Agosto
31 dias e nenhum feriado. É só mais um ciclo bem fechado de dias e dias que vem e vão. Mês do desgosto, rima sem significado ou expressão de um descontente em viver esses dias aglomerados?
Para alguns o agosto é de Deus.
Se quer saber, para mim esses 31 dias são cheios de significados que marcam a dualidade entre morte e vida, presente e passado. Ah, gosto de pensar nesse mês como o chiclete refeição completa do Willy Wonka: cheio de sabores e sensações. Porém no meu chiclete os sabores são mais complexos.
A primeira mordida, o começo do mês é sobre a última vez que a vi, viva e assustada em uma ambulância, querendo voltar para casa. É também a ansiedade de uma estudante diante do fim do curso.
O mês vai passando e em seu meio sinto o gosto da inadequação ao ser lembrada de que não me encaixo nesse mundo direito. Há algumas partes boas, como o doce delicioso dos bolos de aniversário de pessoas que amo. Me lembra também o gosto doce da descoberta de uma paixão adolescente.
Já quase no fim, os sabores ficam ainda mais complexos e confusos. Contrastantes, eu diria. Começo a sentir o gosto horrível da infecção do corpo que está vivo, mas que já não responde. Mais uma mordida e nessa há gosto de esperança e de água que corre e leva impurezas, trazendo Vida Nova. Logo em seguida, o vigésimo sétimo pedaço tem gosto agridoce das dores e delícias de uma escolha que envolve propósito.

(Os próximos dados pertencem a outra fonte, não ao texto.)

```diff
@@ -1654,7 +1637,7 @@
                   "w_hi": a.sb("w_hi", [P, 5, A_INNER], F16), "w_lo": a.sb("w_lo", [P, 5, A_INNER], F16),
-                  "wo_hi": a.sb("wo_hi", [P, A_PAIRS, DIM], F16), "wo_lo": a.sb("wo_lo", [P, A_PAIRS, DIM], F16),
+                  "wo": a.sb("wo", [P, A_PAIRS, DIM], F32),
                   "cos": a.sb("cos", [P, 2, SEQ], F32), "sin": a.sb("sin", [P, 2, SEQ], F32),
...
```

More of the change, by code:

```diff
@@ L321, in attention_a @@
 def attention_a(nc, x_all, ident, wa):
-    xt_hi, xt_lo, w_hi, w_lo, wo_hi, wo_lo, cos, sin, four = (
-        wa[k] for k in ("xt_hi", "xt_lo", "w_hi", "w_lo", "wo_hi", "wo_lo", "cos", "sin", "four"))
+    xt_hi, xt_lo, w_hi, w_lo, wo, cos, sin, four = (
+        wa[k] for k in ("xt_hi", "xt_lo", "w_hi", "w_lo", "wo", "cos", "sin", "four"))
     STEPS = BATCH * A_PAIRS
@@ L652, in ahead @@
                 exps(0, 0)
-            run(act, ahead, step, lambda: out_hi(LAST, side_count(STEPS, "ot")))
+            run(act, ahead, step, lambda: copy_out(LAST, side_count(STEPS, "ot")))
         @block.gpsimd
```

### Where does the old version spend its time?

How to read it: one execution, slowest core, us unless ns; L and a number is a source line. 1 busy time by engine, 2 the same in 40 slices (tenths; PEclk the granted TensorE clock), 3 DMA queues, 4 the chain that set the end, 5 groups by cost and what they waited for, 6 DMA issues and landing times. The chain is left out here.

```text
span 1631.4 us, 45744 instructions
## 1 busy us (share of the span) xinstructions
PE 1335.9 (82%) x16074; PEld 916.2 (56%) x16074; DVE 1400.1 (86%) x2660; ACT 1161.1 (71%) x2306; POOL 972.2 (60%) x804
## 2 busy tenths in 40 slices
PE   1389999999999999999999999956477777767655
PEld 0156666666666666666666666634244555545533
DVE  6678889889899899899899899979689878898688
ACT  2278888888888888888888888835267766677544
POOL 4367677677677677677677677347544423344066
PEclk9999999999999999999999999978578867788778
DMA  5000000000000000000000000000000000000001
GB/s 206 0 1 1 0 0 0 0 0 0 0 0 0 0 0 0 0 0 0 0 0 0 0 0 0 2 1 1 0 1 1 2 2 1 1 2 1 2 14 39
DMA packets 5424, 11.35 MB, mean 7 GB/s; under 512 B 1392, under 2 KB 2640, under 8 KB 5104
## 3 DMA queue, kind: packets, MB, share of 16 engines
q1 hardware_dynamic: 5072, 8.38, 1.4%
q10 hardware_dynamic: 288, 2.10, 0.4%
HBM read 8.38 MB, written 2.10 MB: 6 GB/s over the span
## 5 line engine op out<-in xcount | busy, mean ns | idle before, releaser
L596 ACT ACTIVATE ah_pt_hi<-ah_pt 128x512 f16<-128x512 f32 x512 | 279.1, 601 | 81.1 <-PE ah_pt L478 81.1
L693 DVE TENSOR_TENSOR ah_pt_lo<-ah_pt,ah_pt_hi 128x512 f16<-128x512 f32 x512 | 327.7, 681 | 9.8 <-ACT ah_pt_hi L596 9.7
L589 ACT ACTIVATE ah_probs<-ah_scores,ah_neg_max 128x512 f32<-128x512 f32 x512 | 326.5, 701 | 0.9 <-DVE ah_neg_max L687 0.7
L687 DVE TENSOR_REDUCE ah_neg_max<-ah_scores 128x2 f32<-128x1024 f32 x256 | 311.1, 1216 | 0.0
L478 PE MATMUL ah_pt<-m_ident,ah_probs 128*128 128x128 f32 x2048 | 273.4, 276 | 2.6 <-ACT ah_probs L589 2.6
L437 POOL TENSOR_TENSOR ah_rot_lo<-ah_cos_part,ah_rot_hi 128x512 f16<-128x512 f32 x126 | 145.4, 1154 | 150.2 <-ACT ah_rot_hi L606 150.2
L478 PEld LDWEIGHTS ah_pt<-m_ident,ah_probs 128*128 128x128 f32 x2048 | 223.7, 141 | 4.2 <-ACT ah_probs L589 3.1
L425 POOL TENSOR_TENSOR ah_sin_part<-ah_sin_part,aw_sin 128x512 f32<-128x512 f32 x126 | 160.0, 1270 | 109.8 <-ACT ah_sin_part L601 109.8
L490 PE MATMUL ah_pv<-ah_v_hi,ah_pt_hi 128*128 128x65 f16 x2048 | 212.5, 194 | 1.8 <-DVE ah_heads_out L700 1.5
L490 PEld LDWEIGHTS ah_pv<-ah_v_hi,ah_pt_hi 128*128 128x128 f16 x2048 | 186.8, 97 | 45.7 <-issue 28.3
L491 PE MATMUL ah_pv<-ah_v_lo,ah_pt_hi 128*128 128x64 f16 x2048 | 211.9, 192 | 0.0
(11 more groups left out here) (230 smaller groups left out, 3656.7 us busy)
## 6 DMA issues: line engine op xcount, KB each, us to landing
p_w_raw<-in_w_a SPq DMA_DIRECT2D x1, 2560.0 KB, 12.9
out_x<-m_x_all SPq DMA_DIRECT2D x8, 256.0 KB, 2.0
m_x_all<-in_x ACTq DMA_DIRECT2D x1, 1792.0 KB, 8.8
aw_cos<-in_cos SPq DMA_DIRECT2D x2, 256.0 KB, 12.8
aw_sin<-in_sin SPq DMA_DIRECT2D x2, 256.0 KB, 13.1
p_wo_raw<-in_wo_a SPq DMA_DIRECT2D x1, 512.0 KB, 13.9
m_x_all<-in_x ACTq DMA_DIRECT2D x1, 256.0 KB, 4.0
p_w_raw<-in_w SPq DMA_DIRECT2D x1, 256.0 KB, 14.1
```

Meu chiclete refeição finalmente chega ao fim. Sobram os pedaços 30 e 31. O 30 é quase intragável e tem o gosto de morte em porção dupla acompanhado por lágrimas temperadas com sal a gosto.
Com amargor ainda na boca, ergo o último pedaço hesitante. Não sei se posso mais suportar tanto desgosto, porém ele é tão surpreendente quanto pessoas rindo em um cemitério.
As dores não passaram, mas o último pedaço cheira a misericórdias renovadas e tem gosto de sol raiando para nos mostrar que começou um novo dia e a primavera logo chegará.